Cord blood also reflects a limited exposure window rather than a child’s full lead exposure history.
The researchers adjusted for several social and family factors, but unmeasured environmental exposures could still matter. Particulate matter, PFAS, PAHs, bisphenol A, nutrition, housing conditions, and other metal exposures may influence early neurodevelopment and could not be fully eliminated as alternative explanations.
Practical takeaway: the study supports lower-exposure prevention, not individual diagnosis. Low-level prenatal lead exposure tracked with worse developmental scores in this cohort, but the paper does not prove that a given cord-blood lead value will predict one child’s outcome.
Citation: DOI: 10.1021/envhealth.5c00459. Wan et al. DNA Methylation of FAM50B/PTCHD3 Mediates the Relationships between Low Blood Lead Exposure and Neurobehavioral Development of 0-3 Aged Infants: A Prospective Birth Cohort Study in Southern China. Environment & Health. 2026;4:742-753.

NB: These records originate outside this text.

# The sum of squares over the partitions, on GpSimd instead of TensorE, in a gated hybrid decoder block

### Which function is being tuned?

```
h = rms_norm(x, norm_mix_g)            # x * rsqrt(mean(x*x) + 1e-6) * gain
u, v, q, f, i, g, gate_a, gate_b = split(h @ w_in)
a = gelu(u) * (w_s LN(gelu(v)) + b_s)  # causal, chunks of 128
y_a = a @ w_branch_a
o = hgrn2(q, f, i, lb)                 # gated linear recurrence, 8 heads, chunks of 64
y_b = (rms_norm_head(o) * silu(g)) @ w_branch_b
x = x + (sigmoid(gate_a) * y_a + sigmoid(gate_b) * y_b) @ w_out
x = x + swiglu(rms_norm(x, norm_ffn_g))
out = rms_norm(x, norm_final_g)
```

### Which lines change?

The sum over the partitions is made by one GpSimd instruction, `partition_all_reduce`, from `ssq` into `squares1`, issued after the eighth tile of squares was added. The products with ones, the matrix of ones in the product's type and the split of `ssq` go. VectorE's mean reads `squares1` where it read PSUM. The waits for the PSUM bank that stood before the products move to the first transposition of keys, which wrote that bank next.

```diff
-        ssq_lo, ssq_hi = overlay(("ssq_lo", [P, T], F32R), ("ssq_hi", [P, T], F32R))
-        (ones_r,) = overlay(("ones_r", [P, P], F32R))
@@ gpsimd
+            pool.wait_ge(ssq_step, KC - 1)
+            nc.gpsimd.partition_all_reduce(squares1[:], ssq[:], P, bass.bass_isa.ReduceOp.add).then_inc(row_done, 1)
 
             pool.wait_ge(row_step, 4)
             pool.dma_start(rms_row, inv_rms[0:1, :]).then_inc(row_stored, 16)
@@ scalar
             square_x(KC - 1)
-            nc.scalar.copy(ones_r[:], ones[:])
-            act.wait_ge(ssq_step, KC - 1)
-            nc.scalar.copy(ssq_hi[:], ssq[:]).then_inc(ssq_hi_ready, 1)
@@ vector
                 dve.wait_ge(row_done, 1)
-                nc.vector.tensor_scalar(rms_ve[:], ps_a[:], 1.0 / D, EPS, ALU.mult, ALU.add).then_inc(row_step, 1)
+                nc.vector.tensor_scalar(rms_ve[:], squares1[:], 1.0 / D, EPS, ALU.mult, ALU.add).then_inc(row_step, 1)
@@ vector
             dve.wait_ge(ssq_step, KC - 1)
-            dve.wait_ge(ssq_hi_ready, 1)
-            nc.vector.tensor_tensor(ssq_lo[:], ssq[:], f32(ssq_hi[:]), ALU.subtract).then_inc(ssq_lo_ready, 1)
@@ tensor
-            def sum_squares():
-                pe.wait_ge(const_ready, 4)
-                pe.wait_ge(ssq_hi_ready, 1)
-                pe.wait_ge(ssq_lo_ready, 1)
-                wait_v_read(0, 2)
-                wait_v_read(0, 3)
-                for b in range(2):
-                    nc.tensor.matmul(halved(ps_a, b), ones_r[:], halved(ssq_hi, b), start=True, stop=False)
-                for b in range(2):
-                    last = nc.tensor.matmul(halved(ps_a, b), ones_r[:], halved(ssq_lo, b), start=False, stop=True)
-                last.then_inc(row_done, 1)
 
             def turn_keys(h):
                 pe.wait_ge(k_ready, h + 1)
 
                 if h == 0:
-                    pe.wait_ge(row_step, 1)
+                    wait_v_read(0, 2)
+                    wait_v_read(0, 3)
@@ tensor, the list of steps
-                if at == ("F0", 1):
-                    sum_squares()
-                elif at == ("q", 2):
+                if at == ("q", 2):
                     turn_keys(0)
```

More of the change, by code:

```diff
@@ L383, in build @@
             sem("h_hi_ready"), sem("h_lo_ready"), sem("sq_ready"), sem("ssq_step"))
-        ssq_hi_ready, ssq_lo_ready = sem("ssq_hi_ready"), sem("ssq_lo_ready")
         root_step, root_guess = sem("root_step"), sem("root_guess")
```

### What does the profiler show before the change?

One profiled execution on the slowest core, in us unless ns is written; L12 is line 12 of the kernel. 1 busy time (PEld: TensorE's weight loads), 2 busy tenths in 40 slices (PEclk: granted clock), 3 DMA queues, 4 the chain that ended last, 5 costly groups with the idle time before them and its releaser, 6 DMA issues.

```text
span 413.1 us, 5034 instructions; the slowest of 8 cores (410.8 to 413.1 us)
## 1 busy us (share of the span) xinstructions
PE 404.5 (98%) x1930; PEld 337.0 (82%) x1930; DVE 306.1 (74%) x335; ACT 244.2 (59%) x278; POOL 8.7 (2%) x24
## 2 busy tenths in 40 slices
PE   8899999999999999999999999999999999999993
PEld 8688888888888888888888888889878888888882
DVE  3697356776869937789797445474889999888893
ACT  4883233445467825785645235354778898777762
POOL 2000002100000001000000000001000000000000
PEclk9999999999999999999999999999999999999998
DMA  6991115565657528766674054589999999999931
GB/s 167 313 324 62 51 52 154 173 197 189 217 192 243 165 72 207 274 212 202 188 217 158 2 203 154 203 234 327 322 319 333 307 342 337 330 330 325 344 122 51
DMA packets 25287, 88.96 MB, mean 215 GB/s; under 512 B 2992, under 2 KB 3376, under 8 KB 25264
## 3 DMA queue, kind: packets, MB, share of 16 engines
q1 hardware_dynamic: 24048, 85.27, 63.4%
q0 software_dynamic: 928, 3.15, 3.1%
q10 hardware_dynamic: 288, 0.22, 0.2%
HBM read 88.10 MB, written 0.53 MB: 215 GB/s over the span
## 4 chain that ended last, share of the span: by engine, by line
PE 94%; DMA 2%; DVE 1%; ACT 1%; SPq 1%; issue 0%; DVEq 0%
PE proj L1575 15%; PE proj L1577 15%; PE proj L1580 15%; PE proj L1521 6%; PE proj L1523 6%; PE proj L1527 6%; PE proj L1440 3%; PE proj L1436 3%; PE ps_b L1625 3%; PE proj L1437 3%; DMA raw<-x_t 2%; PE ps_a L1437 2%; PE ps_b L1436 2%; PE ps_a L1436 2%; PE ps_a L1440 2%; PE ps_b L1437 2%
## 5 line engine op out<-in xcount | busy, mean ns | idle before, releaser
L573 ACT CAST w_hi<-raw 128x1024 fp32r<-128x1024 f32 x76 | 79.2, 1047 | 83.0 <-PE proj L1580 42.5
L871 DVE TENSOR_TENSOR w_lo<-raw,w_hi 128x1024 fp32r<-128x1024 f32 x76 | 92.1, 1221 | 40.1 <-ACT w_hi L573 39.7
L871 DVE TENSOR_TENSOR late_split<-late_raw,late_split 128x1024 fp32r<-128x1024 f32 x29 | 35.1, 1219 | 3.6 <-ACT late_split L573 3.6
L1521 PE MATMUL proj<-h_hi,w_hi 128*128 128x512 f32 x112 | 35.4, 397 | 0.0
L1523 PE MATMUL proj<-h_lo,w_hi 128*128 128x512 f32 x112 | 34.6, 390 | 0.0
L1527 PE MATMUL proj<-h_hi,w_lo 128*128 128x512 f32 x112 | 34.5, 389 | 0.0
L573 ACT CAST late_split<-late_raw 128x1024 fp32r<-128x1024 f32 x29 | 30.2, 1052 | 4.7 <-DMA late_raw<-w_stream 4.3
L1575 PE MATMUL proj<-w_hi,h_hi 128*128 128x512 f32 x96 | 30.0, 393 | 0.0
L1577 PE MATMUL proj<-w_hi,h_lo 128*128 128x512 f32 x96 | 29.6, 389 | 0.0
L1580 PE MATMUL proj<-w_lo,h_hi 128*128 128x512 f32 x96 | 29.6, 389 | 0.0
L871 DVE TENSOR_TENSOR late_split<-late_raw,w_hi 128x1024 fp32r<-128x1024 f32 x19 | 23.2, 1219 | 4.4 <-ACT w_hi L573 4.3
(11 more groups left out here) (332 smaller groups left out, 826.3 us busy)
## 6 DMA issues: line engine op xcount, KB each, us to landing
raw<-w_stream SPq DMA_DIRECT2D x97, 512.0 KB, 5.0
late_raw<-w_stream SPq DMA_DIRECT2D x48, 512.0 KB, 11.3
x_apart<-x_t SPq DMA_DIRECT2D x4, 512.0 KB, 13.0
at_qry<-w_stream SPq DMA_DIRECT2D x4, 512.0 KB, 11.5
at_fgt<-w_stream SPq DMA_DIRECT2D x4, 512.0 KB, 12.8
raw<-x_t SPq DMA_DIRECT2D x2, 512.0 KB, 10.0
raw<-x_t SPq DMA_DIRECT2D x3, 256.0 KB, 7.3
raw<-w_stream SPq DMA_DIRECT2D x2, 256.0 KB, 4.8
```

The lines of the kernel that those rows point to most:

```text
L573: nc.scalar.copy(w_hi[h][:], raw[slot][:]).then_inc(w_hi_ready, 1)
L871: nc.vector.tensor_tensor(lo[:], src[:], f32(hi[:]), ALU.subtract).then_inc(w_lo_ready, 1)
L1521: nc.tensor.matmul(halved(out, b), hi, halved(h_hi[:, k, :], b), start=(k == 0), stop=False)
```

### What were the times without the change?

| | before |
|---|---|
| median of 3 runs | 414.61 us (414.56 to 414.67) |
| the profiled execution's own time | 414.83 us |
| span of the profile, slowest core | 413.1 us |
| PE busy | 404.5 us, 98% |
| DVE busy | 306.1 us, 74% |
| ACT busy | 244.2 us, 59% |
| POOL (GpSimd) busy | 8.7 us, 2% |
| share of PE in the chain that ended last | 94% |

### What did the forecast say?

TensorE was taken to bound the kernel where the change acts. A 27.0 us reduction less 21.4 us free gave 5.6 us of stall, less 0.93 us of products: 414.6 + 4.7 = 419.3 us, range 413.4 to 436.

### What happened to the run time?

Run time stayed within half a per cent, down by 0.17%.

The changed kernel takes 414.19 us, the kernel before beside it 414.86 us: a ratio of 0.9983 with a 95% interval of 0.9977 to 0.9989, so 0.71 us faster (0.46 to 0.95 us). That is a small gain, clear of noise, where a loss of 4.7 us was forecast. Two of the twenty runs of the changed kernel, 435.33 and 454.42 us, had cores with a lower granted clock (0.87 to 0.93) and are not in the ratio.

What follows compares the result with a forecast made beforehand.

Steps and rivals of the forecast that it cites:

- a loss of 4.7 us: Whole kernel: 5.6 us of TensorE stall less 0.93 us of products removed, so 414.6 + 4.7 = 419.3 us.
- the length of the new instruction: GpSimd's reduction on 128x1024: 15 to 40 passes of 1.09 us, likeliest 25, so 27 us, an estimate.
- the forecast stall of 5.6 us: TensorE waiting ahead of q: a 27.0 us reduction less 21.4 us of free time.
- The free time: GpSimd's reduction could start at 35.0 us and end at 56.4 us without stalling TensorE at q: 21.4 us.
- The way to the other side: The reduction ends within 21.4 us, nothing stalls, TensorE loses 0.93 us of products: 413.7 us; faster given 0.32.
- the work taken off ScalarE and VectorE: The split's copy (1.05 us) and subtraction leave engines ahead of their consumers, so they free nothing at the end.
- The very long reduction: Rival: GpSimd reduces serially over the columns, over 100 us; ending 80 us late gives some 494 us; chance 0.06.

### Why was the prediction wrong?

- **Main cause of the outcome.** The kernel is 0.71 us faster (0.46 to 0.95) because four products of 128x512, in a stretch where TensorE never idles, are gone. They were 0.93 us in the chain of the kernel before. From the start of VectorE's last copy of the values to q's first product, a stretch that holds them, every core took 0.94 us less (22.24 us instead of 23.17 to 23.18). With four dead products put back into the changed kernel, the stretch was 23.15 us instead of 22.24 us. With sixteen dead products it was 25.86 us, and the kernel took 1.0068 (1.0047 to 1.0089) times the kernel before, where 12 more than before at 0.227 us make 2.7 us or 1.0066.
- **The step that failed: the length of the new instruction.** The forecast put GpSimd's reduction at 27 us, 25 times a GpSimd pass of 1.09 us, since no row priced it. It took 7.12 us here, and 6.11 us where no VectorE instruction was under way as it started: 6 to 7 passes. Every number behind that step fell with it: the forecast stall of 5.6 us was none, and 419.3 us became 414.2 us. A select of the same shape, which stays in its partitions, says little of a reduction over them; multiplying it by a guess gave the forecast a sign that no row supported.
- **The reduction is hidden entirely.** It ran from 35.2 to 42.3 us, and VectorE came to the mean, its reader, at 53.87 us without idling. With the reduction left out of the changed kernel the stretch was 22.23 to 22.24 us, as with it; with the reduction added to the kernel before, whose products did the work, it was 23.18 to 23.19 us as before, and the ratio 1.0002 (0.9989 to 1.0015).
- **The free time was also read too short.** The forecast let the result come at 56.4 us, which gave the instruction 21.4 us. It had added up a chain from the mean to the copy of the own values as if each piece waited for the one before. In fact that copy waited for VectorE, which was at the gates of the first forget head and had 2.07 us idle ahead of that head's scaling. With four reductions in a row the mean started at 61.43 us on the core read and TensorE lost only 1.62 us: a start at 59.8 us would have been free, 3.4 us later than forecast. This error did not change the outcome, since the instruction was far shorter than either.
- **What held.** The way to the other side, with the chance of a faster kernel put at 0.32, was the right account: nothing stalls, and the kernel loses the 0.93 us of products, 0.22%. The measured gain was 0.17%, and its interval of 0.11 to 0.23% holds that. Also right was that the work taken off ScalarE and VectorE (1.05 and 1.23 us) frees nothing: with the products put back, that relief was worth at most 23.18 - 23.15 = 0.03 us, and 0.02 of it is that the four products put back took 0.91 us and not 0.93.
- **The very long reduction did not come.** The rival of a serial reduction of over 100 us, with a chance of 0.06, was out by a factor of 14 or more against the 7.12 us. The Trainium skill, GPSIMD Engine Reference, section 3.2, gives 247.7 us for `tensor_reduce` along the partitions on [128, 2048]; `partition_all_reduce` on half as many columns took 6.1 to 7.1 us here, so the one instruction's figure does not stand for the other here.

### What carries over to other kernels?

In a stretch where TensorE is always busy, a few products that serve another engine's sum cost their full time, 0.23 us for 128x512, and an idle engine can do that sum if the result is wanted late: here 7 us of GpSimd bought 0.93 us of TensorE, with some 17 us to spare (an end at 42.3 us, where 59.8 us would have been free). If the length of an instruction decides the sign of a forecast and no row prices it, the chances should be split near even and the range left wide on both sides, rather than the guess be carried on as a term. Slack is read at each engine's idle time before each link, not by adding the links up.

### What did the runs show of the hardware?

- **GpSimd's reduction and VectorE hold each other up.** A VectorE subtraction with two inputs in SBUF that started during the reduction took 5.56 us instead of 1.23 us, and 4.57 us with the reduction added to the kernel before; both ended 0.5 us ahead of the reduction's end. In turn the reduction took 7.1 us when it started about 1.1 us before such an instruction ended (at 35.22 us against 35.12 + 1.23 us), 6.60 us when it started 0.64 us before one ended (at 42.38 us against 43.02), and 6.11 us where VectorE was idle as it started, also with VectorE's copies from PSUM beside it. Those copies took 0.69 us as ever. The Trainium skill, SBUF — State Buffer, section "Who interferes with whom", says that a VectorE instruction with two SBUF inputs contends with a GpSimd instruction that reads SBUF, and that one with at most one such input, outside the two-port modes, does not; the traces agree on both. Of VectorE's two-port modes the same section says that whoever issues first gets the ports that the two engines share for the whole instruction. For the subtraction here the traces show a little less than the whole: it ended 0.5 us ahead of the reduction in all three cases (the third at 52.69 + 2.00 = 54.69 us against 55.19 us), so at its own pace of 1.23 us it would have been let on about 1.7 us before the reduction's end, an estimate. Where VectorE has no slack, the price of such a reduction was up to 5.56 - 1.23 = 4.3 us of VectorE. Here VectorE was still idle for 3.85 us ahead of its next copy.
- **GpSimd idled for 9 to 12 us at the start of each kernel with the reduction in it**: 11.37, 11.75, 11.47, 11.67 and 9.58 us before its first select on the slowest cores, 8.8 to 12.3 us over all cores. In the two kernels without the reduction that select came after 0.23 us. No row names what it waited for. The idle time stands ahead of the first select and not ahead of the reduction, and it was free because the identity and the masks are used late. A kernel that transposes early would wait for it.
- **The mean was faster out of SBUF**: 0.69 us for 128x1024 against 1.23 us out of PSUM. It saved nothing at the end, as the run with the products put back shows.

Study Design: Prospective birth cohort analysis of cord-blood metals, targeted DNA methylation, and repeated ASQ-3 developmental screening through age 3.
Sample Size: 353 mother-child pairs; ASQ-3 follow-up counts ranged from 332 children at 3 months to 249 children at 36 months.
Key Statistic: Mean cord-blood lead was 15.3 μg/L, lead was negatively associated with all five ASQ-3 domains, and the best methylation model reached 72% external accuracy.
Caveat: The study was observational, single-hospital, and based on cord-blood exposure rather than lifetime lead exposure, so it cannot prove individual-level causation.